在明风的一篇文章里面提到了GraphX上对Pregel的实现与标准的Pregel是不同之处，是借鉴过GAS的，原文如下

GraphX中的Pregel接口，并不严格遵循Pregel模型，它是一个参考GAS改进的Pregel模型。定义如下：

这种基于mrTrilets方法的Pregel模型，与标准Pregel的最大区别是，它的第2段参数体接收的是3个函数参数，而不接收messageList。它不会在单个顶点上进行消息遍历，而是将顶点的多个Ghost副本收到的消息聚合后，发送给Master副本，再使用vprog函数来更新点值。

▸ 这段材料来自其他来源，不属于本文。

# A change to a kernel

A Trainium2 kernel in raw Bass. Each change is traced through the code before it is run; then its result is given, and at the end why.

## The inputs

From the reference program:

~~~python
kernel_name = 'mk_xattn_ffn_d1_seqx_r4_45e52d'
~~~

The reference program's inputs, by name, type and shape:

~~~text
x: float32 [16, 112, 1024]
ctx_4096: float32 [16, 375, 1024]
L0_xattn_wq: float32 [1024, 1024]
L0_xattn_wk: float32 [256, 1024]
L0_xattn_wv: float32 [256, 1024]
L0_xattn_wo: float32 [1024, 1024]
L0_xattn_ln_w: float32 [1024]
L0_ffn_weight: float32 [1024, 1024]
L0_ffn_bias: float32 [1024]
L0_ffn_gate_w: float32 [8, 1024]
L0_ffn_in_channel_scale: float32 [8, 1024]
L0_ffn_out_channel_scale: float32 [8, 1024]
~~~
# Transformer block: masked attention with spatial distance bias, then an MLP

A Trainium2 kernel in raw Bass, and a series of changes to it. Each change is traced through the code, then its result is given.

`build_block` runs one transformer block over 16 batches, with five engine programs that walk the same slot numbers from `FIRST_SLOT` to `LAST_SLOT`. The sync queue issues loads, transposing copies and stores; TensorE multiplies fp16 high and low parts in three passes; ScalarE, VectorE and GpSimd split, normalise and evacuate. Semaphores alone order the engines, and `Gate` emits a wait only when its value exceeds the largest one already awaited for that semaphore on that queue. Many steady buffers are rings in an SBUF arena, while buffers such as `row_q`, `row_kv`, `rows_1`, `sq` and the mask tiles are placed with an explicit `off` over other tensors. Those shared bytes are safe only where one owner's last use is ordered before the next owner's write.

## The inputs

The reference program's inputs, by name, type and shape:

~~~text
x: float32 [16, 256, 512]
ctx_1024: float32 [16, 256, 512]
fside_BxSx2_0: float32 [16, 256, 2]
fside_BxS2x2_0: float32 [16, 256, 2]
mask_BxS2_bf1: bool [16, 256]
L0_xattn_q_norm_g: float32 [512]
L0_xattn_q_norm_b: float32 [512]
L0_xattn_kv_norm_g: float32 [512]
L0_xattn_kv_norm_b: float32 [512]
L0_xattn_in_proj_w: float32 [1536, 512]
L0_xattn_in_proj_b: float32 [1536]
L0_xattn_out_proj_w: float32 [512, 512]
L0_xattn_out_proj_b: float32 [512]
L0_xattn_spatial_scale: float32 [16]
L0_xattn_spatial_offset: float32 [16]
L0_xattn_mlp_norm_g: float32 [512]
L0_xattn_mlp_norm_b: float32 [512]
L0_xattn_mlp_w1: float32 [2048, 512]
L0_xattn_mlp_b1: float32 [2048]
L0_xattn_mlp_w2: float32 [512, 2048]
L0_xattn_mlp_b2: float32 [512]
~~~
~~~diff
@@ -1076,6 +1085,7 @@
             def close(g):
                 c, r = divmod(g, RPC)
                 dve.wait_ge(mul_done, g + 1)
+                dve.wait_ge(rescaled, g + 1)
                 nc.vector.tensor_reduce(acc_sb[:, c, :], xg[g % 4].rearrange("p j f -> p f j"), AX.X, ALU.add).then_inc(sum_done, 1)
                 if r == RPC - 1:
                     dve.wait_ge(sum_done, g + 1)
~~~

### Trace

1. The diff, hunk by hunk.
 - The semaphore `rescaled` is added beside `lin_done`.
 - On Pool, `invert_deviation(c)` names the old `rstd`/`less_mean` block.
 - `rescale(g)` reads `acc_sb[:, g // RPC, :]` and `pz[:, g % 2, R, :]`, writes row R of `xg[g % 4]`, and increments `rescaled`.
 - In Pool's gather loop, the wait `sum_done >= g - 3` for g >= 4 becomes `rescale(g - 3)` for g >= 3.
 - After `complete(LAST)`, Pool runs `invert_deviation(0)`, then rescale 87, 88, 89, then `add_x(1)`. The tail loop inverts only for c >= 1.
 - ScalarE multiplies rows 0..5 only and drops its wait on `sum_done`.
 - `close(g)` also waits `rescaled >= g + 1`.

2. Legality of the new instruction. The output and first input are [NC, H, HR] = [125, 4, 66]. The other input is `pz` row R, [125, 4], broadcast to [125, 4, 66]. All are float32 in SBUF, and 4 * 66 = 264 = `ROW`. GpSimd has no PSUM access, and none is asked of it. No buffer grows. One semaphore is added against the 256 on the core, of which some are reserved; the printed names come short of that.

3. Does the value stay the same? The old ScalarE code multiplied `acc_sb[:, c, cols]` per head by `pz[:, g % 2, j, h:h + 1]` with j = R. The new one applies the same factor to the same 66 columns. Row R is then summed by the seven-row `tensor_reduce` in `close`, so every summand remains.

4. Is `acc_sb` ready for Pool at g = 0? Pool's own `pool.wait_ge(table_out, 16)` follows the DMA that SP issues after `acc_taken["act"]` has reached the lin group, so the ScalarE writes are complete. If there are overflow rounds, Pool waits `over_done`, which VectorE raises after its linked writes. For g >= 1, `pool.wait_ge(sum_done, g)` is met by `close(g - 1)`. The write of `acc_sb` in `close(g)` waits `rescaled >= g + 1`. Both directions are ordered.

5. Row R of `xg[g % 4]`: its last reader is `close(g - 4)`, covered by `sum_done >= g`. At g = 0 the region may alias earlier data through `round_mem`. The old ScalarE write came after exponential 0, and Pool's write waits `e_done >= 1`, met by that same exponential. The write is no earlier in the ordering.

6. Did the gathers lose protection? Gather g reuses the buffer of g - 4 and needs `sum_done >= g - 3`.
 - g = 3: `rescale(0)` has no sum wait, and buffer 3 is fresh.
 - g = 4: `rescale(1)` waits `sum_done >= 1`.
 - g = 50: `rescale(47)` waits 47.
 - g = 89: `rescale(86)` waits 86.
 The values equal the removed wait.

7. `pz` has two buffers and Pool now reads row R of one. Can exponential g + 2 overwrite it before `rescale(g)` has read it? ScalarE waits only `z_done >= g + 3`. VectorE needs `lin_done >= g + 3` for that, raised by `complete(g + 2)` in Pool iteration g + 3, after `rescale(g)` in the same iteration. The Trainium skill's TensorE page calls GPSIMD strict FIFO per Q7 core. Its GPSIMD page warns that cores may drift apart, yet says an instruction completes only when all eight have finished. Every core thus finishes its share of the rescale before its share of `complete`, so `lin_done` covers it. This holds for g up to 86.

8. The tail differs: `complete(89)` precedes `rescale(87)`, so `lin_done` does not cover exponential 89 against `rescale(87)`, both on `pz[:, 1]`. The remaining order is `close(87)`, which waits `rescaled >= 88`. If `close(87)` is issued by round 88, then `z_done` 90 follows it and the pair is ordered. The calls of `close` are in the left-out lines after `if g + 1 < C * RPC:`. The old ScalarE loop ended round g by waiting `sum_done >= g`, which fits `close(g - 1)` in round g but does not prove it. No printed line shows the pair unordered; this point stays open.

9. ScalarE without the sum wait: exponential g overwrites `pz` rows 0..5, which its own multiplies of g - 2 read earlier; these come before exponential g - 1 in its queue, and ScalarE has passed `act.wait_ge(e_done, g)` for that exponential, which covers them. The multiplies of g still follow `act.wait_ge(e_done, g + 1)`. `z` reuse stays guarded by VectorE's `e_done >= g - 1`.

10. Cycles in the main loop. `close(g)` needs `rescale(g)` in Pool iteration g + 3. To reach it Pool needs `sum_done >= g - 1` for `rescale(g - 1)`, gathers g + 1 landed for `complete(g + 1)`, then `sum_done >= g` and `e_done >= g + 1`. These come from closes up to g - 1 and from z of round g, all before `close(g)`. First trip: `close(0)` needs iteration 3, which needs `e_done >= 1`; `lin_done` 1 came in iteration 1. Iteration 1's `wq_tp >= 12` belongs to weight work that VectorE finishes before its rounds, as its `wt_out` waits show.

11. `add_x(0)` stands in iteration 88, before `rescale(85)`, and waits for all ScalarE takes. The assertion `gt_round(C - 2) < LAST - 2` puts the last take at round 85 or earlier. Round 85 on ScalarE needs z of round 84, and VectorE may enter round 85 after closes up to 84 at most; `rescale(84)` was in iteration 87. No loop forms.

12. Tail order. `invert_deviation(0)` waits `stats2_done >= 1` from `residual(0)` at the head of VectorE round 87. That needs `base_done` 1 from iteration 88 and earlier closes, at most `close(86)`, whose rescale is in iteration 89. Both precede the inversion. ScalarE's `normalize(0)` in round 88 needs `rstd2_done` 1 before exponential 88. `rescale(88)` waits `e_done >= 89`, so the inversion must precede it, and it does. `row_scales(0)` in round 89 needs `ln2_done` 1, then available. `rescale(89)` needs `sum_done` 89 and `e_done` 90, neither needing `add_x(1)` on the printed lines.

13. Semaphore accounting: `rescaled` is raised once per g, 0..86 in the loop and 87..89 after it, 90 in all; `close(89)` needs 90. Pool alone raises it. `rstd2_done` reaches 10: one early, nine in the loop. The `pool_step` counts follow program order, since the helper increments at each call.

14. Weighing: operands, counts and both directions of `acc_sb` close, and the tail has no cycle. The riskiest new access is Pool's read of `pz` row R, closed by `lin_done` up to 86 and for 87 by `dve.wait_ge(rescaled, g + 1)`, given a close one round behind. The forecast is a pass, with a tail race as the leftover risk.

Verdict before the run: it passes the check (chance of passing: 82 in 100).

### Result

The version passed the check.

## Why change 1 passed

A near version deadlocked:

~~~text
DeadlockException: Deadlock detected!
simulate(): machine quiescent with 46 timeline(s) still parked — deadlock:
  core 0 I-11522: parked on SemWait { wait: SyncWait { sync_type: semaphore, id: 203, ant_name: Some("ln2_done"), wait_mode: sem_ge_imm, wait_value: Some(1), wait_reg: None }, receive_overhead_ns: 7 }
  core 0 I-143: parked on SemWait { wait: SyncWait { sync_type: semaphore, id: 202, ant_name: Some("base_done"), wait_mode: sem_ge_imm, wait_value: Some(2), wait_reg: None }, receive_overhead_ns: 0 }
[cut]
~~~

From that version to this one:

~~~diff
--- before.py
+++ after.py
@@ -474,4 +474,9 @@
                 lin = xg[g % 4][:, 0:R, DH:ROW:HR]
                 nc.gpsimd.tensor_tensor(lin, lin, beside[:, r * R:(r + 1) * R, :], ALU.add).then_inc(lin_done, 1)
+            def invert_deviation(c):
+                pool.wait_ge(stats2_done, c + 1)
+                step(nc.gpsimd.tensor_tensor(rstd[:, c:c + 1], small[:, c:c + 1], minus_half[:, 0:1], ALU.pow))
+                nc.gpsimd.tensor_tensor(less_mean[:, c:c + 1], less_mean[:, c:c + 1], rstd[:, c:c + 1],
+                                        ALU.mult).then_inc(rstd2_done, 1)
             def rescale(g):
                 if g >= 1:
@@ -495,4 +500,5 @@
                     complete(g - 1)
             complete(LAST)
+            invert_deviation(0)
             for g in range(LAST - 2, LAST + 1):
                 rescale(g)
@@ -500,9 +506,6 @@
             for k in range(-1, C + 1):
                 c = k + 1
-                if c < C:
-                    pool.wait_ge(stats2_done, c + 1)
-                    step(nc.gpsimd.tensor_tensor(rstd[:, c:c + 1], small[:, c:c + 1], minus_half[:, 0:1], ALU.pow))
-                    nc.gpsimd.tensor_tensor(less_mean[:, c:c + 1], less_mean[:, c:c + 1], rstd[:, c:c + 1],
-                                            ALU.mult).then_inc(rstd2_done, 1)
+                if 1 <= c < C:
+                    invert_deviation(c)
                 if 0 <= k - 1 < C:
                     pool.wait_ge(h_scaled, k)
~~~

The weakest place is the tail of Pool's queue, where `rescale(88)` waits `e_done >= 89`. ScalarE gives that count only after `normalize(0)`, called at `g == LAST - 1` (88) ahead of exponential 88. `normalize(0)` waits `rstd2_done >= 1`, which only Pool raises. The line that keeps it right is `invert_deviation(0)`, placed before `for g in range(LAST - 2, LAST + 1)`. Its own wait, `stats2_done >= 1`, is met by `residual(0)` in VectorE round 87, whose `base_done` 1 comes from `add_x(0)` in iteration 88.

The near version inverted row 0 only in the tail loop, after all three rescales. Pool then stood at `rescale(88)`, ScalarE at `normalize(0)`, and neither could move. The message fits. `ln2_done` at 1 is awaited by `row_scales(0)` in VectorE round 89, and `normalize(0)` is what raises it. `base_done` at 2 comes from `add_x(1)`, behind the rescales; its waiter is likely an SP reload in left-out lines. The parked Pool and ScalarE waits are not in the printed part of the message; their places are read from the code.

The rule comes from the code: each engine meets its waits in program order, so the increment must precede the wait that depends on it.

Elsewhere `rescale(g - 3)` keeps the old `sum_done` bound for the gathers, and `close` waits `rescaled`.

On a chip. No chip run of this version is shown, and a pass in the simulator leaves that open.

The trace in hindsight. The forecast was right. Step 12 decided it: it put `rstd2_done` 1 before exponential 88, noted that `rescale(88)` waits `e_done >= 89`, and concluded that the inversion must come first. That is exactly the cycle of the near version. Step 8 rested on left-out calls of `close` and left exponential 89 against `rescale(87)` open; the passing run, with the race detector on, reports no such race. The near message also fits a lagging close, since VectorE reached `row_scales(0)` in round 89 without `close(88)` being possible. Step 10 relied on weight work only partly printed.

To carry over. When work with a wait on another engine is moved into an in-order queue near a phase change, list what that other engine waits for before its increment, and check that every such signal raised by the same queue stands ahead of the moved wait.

消息的接收和发送都被自动并行化处理，无需担心超级节点的问题。

我之前并没有觉察，应该是对Pregel和GAS系统都没有很好的理解，于是我又读了 Pregel: A System for Large-Scale Graph Processing 这篇Paper。

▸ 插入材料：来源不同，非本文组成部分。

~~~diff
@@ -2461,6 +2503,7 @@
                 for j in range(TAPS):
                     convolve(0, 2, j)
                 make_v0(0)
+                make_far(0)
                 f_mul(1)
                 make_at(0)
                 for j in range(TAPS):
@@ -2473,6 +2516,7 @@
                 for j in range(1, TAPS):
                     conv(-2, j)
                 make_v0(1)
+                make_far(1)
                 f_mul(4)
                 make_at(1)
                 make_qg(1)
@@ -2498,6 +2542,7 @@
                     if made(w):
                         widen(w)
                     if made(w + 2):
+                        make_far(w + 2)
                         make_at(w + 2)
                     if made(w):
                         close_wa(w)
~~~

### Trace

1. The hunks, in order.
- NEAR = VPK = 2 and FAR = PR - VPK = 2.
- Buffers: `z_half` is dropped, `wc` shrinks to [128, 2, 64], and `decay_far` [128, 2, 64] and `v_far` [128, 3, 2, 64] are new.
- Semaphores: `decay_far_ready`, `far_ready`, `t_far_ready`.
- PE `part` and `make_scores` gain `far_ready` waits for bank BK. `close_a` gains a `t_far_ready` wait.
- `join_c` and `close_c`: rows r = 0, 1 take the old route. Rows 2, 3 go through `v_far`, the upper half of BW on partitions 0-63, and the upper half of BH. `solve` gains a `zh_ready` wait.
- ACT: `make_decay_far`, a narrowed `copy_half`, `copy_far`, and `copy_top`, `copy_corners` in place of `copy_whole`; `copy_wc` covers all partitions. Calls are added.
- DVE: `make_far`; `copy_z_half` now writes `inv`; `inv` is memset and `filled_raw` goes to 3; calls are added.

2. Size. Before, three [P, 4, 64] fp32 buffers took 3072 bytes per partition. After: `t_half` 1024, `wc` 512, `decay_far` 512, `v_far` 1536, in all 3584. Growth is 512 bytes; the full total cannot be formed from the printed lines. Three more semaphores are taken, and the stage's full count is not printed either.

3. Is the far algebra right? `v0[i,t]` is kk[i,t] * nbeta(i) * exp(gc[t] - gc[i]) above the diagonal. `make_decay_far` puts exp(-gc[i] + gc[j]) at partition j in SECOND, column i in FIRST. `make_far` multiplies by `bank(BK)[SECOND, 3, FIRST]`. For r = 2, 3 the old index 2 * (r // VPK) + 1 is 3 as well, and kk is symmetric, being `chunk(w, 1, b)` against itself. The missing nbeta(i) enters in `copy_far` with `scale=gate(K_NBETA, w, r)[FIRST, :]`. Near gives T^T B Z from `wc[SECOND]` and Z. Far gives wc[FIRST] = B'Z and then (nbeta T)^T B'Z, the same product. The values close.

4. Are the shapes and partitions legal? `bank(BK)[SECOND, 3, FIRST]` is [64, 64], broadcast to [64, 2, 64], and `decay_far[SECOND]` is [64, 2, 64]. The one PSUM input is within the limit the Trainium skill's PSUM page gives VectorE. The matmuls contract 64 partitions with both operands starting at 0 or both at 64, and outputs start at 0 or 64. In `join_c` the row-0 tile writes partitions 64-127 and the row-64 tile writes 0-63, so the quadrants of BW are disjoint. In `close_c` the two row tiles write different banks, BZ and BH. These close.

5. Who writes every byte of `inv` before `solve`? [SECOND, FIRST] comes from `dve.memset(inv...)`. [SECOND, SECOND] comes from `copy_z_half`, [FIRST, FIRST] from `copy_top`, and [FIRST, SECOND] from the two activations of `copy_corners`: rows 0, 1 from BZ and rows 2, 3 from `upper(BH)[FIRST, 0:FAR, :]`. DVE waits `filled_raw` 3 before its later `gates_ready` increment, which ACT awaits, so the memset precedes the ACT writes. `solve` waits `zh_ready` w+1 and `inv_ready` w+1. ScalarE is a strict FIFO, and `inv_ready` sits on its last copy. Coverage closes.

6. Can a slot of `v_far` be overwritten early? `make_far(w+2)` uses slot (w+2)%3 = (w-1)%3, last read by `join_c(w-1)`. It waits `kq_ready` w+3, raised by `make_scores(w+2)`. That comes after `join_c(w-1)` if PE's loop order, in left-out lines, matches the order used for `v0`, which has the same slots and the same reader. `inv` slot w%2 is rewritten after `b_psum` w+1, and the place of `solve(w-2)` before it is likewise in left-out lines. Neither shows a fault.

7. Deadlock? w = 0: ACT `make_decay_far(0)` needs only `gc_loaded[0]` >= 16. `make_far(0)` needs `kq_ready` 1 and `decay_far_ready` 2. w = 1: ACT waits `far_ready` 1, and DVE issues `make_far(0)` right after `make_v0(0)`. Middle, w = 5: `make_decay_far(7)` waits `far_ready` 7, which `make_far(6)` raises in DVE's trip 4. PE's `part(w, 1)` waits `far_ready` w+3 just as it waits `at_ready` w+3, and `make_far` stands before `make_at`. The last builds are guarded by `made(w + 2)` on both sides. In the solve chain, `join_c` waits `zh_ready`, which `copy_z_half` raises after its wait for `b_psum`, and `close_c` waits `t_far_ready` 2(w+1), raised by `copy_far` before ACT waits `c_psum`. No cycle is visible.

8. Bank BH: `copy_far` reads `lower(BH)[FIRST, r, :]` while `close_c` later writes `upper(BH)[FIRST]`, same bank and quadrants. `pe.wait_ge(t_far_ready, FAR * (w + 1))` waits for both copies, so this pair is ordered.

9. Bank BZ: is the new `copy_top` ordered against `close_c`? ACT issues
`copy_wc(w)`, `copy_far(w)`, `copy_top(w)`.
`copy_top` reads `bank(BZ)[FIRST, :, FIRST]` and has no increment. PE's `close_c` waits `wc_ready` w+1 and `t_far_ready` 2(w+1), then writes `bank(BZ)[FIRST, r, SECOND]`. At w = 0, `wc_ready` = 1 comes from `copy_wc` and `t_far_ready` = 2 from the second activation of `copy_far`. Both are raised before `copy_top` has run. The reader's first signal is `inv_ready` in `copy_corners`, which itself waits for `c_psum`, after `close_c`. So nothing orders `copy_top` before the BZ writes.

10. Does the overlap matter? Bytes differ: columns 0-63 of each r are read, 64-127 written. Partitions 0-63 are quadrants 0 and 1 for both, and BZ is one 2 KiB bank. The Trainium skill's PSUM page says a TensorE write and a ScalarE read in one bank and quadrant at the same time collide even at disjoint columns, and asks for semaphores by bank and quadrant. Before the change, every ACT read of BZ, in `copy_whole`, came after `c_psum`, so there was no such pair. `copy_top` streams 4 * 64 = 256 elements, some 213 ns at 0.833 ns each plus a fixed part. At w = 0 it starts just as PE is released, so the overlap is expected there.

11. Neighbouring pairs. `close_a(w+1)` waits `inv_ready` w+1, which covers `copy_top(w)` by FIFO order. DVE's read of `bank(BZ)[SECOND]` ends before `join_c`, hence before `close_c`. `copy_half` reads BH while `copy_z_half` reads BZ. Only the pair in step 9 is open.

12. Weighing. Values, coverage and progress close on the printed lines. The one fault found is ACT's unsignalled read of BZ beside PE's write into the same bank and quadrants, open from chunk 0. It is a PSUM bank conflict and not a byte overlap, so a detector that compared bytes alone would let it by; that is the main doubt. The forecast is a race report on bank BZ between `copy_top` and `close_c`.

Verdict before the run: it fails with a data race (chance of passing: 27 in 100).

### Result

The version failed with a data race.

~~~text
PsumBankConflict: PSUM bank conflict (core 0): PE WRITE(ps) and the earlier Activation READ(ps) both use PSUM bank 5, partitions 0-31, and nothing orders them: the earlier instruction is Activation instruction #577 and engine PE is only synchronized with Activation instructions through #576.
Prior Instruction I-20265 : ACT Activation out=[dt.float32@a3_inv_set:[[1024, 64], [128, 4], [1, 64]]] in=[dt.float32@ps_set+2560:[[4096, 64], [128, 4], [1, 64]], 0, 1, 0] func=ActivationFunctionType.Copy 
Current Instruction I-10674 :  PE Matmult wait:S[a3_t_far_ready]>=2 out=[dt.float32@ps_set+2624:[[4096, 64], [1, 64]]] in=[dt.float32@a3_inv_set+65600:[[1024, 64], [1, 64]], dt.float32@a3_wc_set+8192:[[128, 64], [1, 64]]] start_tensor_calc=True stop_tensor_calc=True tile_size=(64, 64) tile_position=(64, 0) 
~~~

可以看一下标准的Pregel对ShortestPath的实现

  class ShortestPathVertex
: public Vertex<int, int, int> {
    void Compute(MessageIterator* msgs) {
    int mindist = IsSource(vertex_id()) ? 0 : INF;
    for (; !msgs->Done(); msgs->Next())
        mindist = min(mindist, msgs->Value());
    if (mindist < GetValue()) {
        *MutableValue() = mindist;
        OutEdgeIterator iter = GetOutEdgeIterator();
        for (; !iter.Done(); iter.Next())
        SendMessageTo(iter.Target(),
        mindist + iter.GetValue());
    }
    VoteToHalt();
    }
};

Pregel的设计理念是Think like a Vertex，从算法中我们也可以看出，算法基本上定义的就是在每个superstep中，每个Vertex如何接受、处理、发送信息。于是在Pregel中，对message的产生也是在Vertex处的运算产生的。在每次迭代中，Vertex会接收上一个superstep中发给它的信息，进行运算，然后产生一系列信息并进行发送。GraphX中的Pregel却并不是这样处理的。
在GraphX: A Resilient Distributed Graph System on Spark 的4.1节中有这样一段话，第一遍读paper的时候根本没有注意到（其实是没有理解）。在GraphX中，message的产生从vertex-program中剥离出来了，优点paper中所说的有些含糊，我目前的体会是剪枝方便了（activeDirection）。虽然Pregel中也可以用combiner来进行剪枝。

unlike the original Pregel API in which the vertex program is passed the set of neighbors and returns a list of messages, our implementation learns form the observations made by[6] and lifts the message counstruction out of the vertex-program. Messages are computed using a message generation function which takes an edge containing the source and target attributes and returns a message or void indicating the absence of a message. By lifting the message construction out the vertex-program, we are able to achieve a more efficient execution than the original Pregel framework and leverage the vertex-cut representation. Moreover, message construction for a single vertex can be distributed over the cluster, moved to the receiving machine, and executed in an efficient order.

其中引用的[6]为 Powergraph: Distributed Graph-Parallel Computation on Natural Graphs 这篇paper，于是很自然的，就是下周的内容了。

总结

GraphX中lib中给了很多的算法样例，比如ShortestPaths、ConnectedComponents与PageRank等，这些算法很多都是基于Pregel的，然而GraphX中对Pregel的实现又与标准的Pregel有所不同，对Powergraph有一定的借鉴。下一周我要把lib中其他几个实现看一下，并着重对Powergraph做一些调研。